Orestes was founded in 1876 when the railroad was extended to that point. Orestes was incorporated as a town in 1894.

Orestes was a little village known as "Lowrys Switch" until the town board decided to change the name and ask for suggestions for the name. Nathan McMahan sent in his son's name and upon its acceptance, the town became known as Orestes. Orestes McMahan was born on Christmas Day, 1876, and died September 14, 1946. He was a farmer all his life and never married.

Orestes is home to an oak tree that is estimated to be at least 350 years old. For many years the town hosted an annual Oak Tree Festival. It is also home to a Red Gold Tomatoes canning plant.

==Geography==
Orestes is located in northern Madison County. Indiana State Road 28 runs along the northern border of the town, leading east 3 mi to Alexandria and west 6 mi to Elwood. Anderson, the Madison county seat, is 14 mi to the south.

According to the U.S. Census Bureau, Orestes has a total area of 0.47 sqmi, all land. Lilly Creek flows past the southeast corner of the town, leading southwest to Pipe Creek just south of the town limits, part of the White River watershed.

==Demographics==
===2010 census===
As of the census of 2010, there were 414 people, 148 households, and 114 families living in the town. The population density was 667.7 PD/sqmi. There were 177 housing units at an average density of 285.5 /sqmi. The racial makeup of the town was 95.7% White, 0.2% African American, 0.5% Native American, 2.9% from other races, and 0.7% from two or more races. Hispanic or Latino of any race were 4.8% of the population.

There were 148 households, of which 38.5% had children under the age of 18 living with them;60.1% were married couples living together; 12.2% had a female householder with no husband present; 4.7% had a male householder with no wife present;and 23.0% were non-families. 18.9% of all households were made up of individuals, and 10.8% had someone living alone who was 65 years of age or older. The average household size was 2.80 and the average family size was 3.11.

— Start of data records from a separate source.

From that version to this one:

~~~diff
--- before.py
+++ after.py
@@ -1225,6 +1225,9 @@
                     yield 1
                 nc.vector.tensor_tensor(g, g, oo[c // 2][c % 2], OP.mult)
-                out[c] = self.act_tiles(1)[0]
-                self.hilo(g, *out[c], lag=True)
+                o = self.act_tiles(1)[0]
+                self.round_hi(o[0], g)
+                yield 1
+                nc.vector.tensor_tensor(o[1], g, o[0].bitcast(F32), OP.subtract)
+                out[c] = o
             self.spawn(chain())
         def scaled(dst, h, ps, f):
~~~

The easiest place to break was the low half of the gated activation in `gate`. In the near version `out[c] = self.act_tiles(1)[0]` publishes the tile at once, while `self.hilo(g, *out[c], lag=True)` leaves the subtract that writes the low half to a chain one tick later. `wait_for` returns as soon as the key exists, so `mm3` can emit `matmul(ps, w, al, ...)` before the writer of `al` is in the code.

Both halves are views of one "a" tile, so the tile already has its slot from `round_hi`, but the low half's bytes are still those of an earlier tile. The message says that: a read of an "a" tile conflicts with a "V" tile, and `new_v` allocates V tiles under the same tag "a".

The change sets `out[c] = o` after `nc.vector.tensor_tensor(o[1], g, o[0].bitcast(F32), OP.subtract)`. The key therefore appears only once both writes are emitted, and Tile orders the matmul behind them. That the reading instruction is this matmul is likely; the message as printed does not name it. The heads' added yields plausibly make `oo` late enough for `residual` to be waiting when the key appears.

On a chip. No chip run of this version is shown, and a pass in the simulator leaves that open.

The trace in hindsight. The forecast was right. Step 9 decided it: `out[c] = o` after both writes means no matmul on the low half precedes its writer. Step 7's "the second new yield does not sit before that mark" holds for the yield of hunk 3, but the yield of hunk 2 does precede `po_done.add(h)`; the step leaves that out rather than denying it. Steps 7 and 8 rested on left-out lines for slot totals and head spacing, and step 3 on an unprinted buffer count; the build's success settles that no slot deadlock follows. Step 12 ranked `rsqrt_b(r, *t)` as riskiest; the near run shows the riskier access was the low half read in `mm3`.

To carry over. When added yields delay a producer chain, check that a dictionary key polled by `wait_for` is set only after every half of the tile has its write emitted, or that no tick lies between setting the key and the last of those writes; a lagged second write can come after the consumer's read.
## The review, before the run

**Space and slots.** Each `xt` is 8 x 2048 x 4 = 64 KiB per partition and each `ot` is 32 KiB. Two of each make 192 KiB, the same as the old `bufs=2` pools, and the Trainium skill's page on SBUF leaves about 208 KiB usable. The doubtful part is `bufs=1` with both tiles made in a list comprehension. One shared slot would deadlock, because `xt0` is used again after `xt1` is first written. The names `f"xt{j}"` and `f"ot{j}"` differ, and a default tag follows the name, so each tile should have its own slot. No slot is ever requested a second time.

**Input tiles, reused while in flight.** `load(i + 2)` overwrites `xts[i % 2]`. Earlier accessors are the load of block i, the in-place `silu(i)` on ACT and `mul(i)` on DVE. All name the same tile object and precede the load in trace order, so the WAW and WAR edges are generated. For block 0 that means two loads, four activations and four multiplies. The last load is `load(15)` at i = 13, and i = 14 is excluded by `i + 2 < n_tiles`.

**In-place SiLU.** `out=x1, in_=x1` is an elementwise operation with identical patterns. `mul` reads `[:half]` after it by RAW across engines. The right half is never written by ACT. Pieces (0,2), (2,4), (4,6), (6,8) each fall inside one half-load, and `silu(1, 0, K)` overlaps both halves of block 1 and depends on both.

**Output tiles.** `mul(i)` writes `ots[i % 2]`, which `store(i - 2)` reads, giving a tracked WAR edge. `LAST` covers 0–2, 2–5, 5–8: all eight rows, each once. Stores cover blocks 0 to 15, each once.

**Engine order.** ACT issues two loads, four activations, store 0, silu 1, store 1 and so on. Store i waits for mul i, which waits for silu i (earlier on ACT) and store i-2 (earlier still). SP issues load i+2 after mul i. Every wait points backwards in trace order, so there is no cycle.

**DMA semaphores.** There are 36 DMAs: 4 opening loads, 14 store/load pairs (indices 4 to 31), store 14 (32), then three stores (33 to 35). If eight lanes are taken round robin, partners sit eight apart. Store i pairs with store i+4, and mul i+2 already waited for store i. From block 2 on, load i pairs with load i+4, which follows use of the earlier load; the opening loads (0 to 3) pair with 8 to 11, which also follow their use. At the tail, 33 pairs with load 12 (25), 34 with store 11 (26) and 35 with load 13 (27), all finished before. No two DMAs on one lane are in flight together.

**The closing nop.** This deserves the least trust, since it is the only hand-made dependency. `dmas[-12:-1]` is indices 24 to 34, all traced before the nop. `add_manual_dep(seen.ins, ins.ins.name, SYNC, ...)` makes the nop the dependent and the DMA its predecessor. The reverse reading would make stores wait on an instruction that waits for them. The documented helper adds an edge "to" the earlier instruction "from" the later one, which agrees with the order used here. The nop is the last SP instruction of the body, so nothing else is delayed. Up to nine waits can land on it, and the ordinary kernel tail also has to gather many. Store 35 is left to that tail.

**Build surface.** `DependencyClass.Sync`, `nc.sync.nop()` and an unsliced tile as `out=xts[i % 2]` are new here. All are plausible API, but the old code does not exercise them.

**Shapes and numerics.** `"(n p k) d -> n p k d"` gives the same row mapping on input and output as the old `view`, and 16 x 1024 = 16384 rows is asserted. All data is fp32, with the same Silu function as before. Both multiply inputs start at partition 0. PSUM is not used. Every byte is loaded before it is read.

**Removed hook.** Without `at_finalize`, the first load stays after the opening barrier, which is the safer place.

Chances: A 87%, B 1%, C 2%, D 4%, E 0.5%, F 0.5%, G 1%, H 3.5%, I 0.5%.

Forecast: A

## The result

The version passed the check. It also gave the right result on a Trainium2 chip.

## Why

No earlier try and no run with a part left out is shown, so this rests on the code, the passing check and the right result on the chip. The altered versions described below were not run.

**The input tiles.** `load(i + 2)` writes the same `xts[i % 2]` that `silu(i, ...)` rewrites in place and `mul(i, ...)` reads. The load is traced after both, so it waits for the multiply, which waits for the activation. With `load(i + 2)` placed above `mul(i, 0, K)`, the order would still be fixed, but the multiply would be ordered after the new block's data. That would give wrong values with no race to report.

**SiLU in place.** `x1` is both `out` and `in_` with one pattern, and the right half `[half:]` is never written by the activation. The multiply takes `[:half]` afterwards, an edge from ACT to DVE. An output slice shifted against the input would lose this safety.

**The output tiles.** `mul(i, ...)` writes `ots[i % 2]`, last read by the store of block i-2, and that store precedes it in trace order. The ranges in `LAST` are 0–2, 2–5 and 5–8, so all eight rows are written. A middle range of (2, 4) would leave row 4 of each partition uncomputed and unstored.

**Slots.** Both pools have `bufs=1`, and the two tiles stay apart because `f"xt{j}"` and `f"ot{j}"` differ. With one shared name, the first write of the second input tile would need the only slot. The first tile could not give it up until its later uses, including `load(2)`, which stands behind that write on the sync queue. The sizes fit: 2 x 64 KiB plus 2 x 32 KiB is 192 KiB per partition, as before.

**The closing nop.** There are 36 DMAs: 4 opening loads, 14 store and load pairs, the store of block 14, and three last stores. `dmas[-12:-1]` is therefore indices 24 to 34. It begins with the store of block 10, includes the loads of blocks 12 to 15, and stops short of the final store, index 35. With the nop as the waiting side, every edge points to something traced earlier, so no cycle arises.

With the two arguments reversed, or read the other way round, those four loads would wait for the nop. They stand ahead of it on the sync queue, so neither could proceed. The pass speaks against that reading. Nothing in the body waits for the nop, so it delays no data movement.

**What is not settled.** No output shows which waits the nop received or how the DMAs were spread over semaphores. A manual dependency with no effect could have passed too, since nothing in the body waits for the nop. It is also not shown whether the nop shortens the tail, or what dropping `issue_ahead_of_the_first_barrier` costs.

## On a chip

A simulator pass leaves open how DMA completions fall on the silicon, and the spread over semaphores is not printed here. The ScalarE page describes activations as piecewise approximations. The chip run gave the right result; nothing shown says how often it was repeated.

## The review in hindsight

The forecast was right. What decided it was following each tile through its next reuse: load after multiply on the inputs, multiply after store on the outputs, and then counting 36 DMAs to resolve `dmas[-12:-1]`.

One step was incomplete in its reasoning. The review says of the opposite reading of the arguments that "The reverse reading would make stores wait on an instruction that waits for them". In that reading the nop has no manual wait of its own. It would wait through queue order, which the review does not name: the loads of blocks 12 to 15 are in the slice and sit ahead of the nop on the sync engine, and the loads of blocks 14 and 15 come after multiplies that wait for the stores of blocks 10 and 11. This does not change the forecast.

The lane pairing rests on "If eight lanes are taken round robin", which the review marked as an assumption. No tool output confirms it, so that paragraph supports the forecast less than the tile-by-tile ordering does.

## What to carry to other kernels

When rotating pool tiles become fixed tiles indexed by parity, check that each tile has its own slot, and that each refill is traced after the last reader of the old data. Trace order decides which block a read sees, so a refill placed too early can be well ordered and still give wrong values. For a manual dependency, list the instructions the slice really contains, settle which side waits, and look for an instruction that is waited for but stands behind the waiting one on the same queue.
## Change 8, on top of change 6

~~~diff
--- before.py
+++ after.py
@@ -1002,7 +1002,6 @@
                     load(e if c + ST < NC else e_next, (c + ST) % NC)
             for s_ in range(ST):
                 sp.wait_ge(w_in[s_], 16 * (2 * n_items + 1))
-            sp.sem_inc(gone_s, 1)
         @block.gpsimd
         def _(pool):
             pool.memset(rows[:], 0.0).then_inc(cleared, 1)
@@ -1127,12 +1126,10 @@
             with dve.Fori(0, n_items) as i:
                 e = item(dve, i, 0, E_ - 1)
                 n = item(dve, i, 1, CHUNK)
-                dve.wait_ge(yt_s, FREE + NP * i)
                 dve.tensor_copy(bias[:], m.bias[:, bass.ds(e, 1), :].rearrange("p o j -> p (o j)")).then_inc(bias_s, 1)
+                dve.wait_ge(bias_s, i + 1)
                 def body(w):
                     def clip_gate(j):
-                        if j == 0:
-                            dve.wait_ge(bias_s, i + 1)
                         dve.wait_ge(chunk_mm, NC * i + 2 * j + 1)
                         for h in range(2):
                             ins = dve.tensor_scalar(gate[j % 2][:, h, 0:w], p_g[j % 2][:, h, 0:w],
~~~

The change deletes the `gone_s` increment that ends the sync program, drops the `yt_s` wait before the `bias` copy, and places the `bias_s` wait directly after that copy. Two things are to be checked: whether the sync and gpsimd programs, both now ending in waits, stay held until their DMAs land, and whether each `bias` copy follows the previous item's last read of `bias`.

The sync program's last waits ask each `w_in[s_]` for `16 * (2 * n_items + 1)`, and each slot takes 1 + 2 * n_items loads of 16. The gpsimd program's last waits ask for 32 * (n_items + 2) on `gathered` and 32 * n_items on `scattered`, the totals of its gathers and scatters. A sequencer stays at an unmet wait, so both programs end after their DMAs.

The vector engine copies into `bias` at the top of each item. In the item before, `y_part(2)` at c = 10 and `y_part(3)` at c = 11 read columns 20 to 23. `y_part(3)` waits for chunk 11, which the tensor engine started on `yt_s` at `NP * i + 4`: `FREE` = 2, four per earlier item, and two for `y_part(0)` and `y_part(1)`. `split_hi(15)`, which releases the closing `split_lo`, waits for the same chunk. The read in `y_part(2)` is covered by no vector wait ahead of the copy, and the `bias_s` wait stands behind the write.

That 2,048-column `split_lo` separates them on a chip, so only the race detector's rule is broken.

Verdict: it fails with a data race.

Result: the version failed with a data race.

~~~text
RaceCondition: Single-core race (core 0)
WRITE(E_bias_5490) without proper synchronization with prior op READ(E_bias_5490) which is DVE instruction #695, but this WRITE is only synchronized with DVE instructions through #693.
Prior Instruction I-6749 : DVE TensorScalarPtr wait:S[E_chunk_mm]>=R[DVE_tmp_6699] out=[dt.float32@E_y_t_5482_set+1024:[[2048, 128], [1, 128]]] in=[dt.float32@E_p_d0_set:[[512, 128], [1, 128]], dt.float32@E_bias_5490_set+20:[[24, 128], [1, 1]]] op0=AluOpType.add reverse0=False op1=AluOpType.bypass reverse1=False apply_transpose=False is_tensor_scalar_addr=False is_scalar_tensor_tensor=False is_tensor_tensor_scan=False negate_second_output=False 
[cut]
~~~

The median age in the town was 35.8 years. 24.6% of residents were under the age of 18; 11.8% were between the ages of 18 and 24; 24.6% were from 25 to 44; 25.6% were from 45 to 64; and 13.3% were 65 years of age or older. The gender makeup of the town was 51.4% male and 48.6% female.

===2000 census===
As of the census of 2000, there were 334 people, 129 households, and 94 families living in the town. The population density was 848.5 PD/sqmi. There were 147 housing units at an average density of 373.5 /sqmi. The racial makeup of the town was 97.31% White, 0.30% African American, 0.30% Asian, 1.50% from other races, and 0.60% from two or more races. Hispanic or Latino of any race were 3.29% of the population.

There were 129 households, out of which 31.8% had children under the age of 18 living with them, 54.3% were married couples living together, 7.0% had a female householder with no husband present, and 27.1% were non-families. 22.5% of all households were made up of individuals, and 11.6% had someone living alone who was 65 years of age or older. The average household size was 2.59 and the average family size was 2.91.

In the town, the population was spread out, with 25.1% under the age of 18, 11.7% from 18 to 24, 29.9% from 25 to 44, 19.8% from 45 to 64, and 13.5% who were 65 years of age or older. The median age was 34 years. For every 100 females, there were 111.4 males. For every 100 females age 18 and over, there were 103.3 males.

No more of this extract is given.